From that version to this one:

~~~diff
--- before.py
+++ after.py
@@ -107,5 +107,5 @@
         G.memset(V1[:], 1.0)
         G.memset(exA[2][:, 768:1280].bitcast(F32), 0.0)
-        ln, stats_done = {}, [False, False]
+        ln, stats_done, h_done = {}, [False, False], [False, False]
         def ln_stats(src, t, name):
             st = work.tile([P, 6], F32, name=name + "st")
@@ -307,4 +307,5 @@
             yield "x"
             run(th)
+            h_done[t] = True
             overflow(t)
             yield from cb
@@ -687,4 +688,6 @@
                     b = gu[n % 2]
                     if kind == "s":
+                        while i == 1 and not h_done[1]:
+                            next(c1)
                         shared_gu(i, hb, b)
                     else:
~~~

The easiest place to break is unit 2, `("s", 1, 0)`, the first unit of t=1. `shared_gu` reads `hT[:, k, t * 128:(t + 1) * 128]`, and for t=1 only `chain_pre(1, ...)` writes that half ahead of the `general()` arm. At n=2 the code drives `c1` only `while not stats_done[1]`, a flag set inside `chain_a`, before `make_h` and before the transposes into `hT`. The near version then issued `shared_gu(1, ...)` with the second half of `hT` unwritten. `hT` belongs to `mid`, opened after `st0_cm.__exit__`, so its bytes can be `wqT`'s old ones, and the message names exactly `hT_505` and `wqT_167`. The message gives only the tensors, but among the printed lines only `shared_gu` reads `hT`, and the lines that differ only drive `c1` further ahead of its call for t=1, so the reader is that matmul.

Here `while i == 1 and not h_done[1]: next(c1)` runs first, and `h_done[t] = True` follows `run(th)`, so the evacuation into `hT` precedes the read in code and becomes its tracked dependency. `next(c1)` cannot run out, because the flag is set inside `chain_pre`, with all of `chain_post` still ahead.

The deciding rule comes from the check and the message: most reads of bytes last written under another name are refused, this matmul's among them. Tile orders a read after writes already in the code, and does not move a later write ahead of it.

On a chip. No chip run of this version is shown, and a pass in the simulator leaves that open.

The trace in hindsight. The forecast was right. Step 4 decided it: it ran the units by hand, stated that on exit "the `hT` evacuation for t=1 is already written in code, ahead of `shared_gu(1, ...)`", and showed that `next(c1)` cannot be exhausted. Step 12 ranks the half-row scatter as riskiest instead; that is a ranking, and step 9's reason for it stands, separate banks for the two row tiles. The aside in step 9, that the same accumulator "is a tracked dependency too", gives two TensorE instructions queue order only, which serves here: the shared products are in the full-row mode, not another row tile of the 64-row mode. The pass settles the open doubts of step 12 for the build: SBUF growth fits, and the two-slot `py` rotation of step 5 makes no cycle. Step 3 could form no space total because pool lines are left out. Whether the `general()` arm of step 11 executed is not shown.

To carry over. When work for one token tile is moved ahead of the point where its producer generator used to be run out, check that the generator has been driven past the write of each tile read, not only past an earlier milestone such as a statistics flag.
**********
(Exercise details):
Above are the entries. Copy exactly the part that opens with the line containing "--- before.py" and closes with the line containing "-687,4 +688,6 @@", and no more.

(Answer below):
--- before.py
+++ after.py
@@ -107,5 +107,5 @@
         G.memset(V1[:], 1.0)
         G.memset(exA[2][:, 768:1280].bitcast(F32), 0.0)
-        ln, stats_done = {}, [False, False]
+        ln, stats_done, h_done = {}, [False, False], [False, False]
         def ln_stats(src, t, name):
             st = work.tile([P, 6], F32, name=name + "st")
@@ -307,4 +307,5 @@
             yield "x"
             run(th)
+            h_done[t] = True
             overflow(t)
             yield from cb
@@ -687,4 +688,6 @@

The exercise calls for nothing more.